> **About this task**
Print the records below from the first line through the line containing "assert BK *", both included, word for word.

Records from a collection
• • • •
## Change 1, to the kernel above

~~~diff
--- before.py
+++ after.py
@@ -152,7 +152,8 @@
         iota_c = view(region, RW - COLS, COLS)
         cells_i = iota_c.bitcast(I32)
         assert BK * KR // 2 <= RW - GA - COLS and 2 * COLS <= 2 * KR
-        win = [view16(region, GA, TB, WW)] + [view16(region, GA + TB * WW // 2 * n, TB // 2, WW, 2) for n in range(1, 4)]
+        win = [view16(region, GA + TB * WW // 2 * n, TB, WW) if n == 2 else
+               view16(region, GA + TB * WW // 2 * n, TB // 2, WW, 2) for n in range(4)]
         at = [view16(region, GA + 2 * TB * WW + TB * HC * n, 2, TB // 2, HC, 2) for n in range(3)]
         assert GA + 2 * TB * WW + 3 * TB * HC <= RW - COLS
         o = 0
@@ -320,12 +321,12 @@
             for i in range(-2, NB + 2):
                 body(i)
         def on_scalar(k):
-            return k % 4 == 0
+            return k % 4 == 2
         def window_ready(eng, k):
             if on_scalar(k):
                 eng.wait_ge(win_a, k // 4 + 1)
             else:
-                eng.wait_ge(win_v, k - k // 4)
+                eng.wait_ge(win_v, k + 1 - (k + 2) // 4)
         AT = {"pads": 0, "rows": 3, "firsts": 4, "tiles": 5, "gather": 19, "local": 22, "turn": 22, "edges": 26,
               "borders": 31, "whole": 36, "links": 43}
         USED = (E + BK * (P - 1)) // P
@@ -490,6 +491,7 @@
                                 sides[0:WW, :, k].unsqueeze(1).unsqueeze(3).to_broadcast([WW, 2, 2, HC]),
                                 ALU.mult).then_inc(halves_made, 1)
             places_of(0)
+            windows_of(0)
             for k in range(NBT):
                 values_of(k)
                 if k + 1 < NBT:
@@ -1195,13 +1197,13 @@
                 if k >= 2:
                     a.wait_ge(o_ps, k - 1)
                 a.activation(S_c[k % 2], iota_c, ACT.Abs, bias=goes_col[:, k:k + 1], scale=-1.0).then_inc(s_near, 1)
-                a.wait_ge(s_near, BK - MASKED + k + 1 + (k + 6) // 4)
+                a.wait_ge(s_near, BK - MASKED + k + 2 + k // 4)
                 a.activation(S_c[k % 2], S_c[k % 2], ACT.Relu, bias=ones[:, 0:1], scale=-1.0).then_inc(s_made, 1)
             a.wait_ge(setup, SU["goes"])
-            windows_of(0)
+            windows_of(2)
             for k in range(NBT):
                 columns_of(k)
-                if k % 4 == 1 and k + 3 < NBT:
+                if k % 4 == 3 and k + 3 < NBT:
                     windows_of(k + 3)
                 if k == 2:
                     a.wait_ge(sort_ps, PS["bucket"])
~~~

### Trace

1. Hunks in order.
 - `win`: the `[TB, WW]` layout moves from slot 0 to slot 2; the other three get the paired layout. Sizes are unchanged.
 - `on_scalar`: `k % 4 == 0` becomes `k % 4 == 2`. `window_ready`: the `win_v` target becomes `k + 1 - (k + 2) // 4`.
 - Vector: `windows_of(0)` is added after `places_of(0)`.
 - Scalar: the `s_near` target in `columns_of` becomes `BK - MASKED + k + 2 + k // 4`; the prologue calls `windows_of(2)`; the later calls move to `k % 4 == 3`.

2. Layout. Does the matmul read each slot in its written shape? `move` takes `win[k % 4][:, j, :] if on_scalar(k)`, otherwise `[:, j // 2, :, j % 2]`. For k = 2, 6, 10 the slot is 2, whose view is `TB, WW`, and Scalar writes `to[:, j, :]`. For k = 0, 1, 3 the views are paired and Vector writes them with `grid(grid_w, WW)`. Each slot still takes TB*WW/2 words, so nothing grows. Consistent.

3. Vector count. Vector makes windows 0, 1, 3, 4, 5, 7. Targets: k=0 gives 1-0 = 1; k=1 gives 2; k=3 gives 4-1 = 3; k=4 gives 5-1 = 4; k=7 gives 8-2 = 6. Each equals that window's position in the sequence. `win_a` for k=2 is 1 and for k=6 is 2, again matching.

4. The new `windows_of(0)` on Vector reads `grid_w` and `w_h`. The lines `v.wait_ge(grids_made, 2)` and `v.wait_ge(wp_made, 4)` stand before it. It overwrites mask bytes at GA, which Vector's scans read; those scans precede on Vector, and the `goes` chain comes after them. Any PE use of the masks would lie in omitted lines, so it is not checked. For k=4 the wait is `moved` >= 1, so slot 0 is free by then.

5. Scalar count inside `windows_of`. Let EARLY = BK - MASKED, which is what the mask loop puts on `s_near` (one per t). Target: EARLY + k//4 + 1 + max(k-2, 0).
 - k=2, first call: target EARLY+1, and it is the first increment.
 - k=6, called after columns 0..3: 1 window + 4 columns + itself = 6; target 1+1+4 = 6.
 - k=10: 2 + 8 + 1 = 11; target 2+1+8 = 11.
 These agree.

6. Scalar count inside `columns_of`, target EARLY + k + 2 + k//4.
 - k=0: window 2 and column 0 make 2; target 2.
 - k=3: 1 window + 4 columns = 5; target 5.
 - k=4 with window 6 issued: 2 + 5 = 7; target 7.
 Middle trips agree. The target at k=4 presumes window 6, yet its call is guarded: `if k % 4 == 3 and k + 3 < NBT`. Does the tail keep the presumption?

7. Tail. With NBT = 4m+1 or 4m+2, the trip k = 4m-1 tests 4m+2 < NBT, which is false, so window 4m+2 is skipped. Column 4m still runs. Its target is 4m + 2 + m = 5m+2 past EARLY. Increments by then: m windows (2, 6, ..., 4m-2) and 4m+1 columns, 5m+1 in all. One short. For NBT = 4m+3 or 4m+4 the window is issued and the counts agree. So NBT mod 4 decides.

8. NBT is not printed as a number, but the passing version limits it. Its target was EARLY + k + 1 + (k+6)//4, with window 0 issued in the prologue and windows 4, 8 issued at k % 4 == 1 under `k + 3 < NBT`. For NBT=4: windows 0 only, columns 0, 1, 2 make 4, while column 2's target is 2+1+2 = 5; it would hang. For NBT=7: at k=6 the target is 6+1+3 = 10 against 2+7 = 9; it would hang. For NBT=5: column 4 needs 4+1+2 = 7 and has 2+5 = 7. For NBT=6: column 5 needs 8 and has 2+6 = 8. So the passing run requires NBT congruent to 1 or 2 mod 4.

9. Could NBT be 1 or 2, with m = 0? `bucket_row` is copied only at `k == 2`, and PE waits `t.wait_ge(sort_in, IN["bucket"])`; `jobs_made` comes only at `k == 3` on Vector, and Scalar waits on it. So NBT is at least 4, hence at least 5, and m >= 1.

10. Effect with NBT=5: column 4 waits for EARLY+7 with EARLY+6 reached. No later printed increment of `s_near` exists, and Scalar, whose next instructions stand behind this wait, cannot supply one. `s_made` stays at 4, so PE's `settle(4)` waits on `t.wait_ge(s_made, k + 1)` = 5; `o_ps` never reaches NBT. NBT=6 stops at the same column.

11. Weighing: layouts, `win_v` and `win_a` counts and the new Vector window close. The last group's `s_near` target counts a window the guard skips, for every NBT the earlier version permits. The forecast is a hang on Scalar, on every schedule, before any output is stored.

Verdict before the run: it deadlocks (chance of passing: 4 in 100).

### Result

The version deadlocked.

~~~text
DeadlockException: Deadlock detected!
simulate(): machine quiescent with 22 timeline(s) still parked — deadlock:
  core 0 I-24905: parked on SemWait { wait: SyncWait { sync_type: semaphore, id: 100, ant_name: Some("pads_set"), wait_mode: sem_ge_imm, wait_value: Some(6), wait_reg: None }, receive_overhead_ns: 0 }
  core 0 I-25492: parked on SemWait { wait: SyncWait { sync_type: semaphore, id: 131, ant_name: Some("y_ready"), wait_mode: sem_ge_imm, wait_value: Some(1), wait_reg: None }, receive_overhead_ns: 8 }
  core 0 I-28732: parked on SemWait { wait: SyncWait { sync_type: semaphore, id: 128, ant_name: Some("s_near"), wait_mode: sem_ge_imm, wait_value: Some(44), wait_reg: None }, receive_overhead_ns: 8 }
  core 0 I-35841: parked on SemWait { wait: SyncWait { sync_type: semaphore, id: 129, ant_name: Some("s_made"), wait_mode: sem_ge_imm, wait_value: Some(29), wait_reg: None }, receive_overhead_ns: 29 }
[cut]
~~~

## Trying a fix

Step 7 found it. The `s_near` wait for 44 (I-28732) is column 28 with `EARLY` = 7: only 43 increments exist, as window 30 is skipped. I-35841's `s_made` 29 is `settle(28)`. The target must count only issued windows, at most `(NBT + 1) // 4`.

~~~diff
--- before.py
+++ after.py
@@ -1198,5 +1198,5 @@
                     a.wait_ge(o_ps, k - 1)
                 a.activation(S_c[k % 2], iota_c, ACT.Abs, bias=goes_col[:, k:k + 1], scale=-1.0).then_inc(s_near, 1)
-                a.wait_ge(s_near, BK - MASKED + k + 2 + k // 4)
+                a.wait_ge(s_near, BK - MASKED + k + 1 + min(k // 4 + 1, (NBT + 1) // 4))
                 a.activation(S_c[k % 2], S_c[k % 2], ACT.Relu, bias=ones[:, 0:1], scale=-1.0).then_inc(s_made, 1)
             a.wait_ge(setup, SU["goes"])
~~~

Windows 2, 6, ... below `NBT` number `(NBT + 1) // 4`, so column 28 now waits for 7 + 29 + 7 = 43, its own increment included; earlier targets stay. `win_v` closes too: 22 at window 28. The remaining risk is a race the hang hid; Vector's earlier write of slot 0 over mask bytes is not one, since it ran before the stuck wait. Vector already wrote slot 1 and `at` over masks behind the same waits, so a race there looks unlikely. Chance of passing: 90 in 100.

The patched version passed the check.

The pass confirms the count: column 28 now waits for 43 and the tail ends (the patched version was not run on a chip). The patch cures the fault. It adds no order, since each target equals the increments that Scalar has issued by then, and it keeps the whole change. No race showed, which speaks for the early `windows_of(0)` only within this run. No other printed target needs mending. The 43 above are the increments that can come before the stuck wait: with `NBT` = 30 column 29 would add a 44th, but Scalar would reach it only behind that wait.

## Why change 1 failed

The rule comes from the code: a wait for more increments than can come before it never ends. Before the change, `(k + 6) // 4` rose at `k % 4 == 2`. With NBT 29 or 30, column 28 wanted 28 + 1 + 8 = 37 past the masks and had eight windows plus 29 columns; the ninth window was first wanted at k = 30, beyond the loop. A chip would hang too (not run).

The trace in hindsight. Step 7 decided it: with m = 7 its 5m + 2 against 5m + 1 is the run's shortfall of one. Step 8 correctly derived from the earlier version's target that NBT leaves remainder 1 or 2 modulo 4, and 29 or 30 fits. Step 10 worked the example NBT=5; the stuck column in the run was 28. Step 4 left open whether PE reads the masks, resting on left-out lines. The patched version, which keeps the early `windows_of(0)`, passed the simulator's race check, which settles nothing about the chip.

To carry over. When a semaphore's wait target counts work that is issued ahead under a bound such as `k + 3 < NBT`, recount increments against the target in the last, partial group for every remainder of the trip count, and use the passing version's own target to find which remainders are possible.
• • • •
> **Task response**
## Change 1, to the kernel above

~~~diff
--- before.py
+++ after.py
@@ -152,7 +152,8 @@
         iota_c = view(region, RW - COLS, COLS)
         cells_i = iota_c.bitcast(I32)
         assert BK * KR // 2 <= RW - GA - COLS and 2 * COLS <= 2 * KR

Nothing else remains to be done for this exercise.